- Author: Kathy Keatley Garvey
Page, a UC Davis doctoral alumnus, a UC Davis distinguished emeritus professor and former chair of the UC Davis Department of Entomology, wrote an article The Art of the Bee for the journal, and editor Robert Brodschneider interviewed him in a piece titled Robert E. Page Jr--Mapper of the Genetic Architecture of the Honey Bee.
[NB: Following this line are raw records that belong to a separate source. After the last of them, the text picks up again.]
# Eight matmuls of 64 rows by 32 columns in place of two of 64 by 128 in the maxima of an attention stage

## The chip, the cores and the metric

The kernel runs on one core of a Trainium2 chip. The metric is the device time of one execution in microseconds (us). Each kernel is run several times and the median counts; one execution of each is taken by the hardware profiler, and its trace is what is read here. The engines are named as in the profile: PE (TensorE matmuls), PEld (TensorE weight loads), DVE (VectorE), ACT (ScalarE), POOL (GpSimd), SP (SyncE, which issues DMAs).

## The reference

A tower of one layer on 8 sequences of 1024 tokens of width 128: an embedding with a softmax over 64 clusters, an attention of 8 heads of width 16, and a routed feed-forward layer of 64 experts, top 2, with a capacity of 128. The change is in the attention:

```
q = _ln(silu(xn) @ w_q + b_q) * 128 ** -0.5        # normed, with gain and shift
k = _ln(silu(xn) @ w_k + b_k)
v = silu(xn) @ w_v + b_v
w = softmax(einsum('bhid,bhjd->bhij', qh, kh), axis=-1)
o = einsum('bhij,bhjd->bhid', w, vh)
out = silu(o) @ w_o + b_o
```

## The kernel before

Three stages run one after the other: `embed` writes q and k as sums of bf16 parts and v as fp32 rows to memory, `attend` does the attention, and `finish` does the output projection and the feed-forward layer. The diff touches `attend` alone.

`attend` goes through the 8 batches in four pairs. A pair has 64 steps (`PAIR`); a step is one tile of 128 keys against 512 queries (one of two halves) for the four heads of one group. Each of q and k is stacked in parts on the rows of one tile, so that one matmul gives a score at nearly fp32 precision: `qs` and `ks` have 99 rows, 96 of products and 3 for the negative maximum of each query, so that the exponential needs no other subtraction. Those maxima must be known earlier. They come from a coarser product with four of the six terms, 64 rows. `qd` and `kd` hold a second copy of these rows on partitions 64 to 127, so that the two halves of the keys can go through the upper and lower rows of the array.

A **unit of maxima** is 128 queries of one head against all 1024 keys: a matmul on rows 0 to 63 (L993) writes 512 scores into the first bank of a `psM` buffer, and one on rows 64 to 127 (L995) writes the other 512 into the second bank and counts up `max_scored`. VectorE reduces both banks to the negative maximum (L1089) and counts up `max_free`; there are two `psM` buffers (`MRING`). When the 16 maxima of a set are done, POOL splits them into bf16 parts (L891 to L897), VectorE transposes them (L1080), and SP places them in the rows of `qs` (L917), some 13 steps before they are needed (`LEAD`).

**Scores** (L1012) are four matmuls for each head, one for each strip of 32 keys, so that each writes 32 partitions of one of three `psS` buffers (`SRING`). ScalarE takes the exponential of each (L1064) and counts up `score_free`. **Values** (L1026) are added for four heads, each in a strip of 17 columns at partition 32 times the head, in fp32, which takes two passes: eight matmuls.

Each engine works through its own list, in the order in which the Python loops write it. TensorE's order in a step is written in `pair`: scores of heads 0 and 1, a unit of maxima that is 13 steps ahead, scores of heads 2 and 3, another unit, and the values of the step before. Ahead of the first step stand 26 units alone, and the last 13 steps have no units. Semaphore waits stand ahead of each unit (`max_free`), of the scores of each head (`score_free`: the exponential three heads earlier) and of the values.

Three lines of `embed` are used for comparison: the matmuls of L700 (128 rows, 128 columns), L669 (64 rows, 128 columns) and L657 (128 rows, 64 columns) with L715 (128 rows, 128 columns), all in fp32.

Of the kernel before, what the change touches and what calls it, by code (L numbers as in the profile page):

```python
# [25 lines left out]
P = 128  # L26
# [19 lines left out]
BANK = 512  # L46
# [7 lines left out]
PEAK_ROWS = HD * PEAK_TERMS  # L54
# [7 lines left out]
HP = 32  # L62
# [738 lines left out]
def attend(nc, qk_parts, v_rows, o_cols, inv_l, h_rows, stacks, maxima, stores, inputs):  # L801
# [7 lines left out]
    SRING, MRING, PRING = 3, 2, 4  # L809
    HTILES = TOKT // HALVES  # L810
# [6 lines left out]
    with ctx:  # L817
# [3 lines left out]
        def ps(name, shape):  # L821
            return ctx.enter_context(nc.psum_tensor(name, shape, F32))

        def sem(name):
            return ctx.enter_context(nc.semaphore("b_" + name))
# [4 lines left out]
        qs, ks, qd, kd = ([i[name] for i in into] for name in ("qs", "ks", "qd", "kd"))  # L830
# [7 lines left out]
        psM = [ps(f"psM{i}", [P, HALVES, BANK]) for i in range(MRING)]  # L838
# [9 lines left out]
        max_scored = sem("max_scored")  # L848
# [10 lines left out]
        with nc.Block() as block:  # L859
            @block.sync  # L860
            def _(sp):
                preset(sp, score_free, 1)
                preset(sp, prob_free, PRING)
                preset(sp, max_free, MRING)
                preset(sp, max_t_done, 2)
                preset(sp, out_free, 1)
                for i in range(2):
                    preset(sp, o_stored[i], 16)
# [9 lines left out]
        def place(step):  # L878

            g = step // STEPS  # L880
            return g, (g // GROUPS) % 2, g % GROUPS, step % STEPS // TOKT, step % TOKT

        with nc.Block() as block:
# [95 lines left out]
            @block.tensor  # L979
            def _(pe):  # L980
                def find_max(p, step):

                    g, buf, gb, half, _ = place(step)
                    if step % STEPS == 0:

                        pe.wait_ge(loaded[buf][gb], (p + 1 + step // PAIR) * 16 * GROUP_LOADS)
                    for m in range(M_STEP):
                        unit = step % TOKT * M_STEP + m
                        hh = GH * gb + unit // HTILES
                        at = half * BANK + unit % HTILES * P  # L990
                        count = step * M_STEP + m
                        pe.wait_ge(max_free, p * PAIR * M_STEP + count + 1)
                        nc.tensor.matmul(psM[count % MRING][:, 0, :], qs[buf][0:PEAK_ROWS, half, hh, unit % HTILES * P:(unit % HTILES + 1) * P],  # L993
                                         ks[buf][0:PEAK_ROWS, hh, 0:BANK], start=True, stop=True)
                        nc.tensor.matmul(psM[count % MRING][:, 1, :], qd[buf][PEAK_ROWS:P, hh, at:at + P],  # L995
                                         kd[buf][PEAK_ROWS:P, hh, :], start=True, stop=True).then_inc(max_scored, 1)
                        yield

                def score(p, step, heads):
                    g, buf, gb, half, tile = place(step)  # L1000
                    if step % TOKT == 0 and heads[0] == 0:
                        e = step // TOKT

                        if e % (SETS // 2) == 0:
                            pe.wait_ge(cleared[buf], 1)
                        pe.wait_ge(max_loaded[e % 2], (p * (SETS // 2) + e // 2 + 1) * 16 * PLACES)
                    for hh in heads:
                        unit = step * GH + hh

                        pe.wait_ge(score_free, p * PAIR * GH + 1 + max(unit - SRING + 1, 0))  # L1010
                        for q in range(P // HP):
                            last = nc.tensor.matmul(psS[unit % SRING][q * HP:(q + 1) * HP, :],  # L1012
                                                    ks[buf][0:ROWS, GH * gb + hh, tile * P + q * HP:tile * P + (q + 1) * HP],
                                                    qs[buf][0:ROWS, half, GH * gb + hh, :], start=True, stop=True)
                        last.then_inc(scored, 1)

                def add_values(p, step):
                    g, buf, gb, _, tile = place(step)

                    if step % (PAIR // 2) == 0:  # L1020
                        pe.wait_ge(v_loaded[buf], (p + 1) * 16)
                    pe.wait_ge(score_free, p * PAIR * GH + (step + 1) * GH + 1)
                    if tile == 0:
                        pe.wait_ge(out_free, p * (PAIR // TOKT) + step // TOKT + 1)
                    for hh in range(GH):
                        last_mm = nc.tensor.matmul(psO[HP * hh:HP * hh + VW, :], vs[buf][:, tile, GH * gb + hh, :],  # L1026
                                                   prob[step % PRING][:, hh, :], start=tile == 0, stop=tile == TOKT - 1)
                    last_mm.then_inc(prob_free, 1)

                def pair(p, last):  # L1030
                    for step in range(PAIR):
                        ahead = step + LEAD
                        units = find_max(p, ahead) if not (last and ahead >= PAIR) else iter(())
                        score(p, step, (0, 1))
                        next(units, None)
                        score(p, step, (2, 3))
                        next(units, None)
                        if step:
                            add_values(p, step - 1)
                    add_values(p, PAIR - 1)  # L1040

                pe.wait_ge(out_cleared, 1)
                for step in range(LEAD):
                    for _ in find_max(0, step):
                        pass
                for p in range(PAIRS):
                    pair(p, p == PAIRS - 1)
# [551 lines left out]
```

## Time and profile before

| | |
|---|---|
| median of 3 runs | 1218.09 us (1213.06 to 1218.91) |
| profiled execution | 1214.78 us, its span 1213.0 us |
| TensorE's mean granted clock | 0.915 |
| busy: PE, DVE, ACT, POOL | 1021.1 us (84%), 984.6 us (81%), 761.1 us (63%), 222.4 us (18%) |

Rob lives and breathes bees, UC Davis, and Arizona State University (ASU). He obtained his doctorate in entomology in 1980 from UC Davis; joined the UC Davis faculty in 1989; and chaired the Department of Entomology from 1999 to 2004. After retiring from UC Davis in 2004, he accepted an appointment at ASU as founding director of the School of Life Sciences. He served as provost of ASU from 2013- 2015, and dean of the College of Liberal Arts and Sciences, 2011-2013.
His research on honey bee behavior and genetics appears in his publications: Queen Rearing and Bee Breeding (1997, with Harry H. Laidlaw Jr., his major professor at UC Davis and "the father of honey bee genetics"); The Spirit of the Hive, Harvard University Press (2013); and The Art of the Bee, Oxford University Press (2020). His 230-plus research papers have been cited more than 20,000 times.
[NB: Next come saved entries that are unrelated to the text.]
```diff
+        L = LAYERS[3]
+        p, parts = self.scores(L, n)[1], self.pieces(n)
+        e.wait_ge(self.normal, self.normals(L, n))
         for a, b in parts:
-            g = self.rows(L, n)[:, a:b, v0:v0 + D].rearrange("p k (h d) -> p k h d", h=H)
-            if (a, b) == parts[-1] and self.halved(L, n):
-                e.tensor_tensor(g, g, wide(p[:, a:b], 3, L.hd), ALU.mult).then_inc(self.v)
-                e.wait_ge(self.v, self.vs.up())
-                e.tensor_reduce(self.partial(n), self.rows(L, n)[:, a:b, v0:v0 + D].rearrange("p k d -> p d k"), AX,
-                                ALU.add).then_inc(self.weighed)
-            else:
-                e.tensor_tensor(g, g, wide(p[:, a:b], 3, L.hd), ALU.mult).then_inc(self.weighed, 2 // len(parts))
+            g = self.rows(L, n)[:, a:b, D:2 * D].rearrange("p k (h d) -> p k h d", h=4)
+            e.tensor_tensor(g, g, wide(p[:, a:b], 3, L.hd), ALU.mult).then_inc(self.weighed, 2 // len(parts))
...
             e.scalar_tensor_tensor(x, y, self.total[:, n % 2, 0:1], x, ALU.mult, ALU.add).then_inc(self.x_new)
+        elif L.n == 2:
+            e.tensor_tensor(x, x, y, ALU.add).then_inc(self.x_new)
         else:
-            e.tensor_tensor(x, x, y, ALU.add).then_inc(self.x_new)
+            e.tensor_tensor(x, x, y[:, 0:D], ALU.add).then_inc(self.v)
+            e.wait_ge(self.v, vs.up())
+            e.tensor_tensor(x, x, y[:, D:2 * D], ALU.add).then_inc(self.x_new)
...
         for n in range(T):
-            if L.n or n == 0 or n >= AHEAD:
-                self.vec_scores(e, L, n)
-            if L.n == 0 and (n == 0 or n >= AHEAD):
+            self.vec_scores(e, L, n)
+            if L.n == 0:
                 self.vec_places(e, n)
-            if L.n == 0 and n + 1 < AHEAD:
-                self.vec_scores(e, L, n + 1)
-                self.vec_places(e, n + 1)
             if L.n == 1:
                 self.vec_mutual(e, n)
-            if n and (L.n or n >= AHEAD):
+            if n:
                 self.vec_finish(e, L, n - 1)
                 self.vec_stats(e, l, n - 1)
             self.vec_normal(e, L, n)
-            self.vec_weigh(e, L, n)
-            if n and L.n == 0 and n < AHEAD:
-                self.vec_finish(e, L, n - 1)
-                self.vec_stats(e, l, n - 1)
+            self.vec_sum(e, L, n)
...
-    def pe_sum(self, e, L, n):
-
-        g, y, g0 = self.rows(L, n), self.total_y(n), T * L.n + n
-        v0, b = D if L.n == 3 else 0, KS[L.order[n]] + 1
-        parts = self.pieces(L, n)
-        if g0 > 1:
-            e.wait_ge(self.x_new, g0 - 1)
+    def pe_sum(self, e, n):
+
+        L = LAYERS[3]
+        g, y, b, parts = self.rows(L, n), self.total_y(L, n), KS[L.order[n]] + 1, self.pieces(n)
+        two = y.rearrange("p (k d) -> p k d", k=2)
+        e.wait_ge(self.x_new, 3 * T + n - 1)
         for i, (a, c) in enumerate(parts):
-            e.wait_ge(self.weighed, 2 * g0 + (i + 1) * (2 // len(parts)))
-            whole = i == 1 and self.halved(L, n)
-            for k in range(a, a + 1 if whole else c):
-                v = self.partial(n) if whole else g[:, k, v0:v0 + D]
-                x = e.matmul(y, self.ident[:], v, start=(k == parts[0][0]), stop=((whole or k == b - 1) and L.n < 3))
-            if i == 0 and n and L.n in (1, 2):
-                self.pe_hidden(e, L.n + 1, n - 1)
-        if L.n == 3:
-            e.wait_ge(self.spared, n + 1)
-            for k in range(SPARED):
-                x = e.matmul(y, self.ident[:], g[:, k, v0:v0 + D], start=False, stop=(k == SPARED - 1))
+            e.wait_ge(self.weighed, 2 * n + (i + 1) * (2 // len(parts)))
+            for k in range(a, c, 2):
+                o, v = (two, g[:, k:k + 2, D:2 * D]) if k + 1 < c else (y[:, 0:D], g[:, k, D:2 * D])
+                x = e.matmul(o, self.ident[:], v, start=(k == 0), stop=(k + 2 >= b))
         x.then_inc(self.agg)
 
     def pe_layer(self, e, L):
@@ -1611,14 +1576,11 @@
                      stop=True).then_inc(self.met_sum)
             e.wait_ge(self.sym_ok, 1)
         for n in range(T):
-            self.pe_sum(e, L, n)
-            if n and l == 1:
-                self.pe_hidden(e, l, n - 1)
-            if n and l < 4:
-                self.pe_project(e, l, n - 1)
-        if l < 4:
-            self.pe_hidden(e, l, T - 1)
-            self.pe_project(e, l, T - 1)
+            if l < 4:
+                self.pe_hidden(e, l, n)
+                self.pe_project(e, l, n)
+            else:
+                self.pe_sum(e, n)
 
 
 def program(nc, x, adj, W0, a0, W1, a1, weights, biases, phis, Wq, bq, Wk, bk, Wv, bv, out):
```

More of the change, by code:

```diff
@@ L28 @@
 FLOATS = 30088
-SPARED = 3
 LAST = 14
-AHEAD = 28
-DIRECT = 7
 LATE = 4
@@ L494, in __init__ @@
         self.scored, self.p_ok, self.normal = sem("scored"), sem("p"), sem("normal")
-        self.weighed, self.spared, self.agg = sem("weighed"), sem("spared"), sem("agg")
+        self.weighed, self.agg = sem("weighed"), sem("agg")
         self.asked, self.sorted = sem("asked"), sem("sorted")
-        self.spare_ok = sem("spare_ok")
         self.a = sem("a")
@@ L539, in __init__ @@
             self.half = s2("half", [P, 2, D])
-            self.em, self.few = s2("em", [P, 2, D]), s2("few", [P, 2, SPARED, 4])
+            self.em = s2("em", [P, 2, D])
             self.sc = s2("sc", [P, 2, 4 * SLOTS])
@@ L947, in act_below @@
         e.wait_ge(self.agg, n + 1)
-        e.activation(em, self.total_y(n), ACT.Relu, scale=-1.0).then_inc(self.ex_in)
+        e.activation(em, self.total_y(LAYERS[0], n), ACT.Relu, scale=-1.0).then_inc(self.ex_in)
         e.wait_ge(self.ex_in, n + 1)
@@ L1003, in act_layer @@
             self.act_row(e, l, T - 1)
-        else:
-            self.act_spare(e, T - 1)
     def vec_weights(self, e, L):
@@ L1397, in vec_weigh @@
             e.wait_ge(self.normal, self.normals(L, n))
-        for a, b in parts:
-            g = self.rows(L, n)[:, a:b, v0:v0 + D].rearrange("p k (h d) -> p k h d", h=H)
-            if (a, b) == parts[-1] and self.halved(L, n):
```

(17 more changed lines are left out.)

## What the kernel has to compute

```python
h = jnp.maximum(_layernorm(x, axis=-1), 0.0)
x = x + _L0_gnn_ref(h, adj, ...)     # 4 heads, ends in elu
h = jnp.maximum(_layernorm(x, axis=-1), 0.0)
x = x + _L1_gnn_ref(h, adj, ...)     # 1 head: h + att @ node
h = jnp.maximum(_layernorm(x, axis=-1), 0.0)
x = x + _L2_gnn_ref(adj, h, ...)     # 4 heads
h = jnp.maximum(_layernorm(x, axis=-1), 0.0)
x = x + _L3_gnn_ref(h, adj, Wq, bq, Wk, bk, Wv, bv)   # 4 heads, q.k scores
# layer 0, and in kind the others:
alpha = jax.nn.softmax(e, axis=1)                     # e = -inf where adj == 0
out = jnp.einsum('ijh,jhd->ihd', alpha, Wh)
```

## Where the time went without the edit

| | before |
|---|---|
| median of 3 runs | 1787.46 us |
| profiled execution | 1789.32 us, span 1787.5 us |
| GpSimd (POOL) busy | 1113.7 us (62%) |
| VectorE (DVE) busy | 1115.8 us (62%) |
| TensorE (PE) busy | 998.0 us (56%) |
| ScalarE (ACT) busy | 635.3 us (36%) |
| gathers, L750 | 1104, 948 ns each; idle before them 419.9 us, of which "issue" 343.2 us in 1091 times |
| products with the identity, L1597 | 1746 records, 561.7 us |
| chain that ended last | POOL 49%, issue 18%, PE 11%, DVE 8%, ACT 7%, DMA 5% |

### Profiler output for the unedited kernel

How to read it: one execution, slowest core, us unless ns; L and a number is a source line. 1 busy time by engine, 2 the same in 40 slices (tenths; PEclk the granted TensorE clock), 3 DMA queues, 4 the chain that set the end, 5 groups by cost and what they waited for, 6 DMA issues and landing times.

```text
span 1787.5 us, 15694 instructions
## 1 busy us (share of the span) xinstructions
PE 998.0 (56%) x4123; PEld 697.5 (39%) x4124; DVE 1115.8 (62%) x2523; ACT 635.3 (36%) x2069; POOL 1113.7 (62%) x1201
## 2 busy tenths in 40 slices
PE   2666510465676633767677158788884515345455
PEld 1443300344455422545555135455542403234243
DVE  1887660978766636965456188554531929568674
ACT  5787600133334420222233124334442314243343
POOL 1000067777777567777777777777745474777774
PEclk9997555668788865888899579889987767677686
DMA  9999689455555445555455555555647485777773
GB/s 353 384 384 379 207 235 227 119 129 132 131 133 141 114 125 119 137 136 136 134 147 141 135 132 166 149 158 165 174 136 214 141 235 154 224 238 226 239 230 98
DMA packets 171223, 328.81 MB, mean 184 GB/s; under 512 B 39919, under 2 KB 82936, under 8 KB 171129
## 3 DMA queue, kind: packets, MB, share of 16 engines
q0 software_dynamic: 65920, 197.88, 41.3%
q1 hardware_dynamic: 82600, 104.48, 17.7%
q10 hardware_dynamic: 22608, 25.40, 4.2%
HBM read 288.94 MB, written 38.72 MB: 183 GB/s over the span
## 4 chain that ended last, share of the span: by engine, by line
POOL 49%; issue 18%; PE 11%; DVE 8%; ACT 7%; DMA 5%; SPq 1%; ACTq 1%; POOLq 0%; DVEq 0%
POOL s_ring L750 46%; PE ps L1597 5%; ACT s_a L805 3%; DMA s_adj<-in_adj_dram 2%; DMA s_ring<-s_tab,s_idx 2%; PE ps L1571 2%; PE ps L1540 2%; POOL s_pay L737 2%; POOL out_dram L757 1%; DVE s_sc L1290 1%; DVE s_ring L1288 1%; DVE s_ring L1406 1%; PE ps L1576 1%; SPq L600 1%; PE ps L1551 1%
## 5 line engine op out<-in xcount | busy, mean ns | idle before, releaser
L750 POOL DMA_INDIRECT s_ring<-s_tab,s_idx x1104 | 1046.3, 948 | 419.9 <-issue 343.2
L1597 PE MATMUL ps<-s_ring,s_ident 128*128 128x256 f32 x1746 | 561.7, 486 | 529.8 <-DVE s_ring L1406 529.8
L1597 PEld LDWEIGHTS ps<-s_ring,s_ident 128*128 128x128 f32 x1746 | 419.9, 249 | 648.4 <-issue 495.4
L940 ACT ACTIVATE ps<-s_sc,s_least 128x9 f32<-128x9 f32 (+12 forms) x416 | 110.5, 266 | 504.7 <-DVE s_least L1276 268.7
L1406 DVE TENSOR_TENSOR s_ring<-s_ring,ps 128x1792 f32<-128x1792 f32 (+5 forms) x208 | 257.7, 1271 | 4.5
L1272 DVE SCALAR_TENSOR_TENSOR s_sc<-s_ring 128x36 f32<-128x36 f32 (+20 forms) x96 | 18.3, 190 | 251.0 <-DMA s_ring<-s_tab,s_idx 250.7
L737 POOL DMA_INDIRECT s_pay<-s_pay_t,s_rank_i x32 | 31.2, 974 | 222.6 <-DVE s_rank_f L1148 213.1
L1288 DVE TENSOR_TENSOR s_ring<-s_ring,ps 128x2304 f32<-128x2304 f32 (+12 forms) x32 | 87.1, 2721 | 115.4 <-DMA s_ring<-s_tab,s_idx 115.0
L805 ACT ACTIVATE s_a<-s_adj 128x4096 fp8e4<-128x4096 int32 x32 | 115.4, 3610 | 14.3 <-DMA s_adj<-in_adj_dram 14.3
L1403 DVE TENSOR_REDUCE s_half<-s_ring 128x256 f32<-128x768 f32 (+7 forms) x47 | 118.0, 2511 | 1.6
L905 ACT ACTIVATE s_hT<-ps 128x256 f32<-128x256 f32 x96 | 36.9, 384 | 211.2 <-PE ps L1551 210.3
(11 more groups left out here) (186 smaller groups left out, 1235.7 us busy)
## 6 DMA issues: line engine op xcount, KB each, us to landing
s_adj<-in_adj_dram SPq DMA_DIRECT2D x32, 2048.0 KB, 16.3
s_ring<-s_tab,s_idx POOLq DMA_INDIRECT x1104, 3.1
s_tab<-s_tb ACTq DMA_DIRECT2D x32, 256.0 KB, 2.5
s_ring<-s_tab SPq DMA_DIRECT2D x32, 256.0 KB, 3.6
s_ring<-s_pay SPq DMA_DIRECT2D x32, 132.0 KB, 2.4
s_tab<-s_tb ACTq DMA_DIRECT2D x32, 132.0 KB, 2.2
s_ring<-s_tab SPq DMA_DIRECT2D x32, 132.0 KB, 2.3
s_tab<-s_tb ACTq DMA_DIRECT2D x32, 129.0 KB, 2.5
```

Much of Rob Page's research occurred at UC Davis. For 24 years, from 1989 to 2015, he maintained a honey bee-breeding program, managed by bee breeder-geneticist Kim Fondrk, at the Harry H. Laidlaw Jr. Honey Bee Research Facility on Bee Biology Road, west of the central campus. Their contributions include discovering a link between social behavior and maternal traits in bees. Their work was featured in a cover story in the journal Nature. In all, Nature featured his work on four covers from work mostly done at UC Davis.
Looking to learn more about bees? You'll want to pick up a copy of his book, ;The Art of the Bee: Shaping the Environment from Landscapes to Societies, 2020, Oxford University Press), and/or access his newly created free YouTube channel, The Art of the Bee," at https://www.youtube.com/@artofthebee.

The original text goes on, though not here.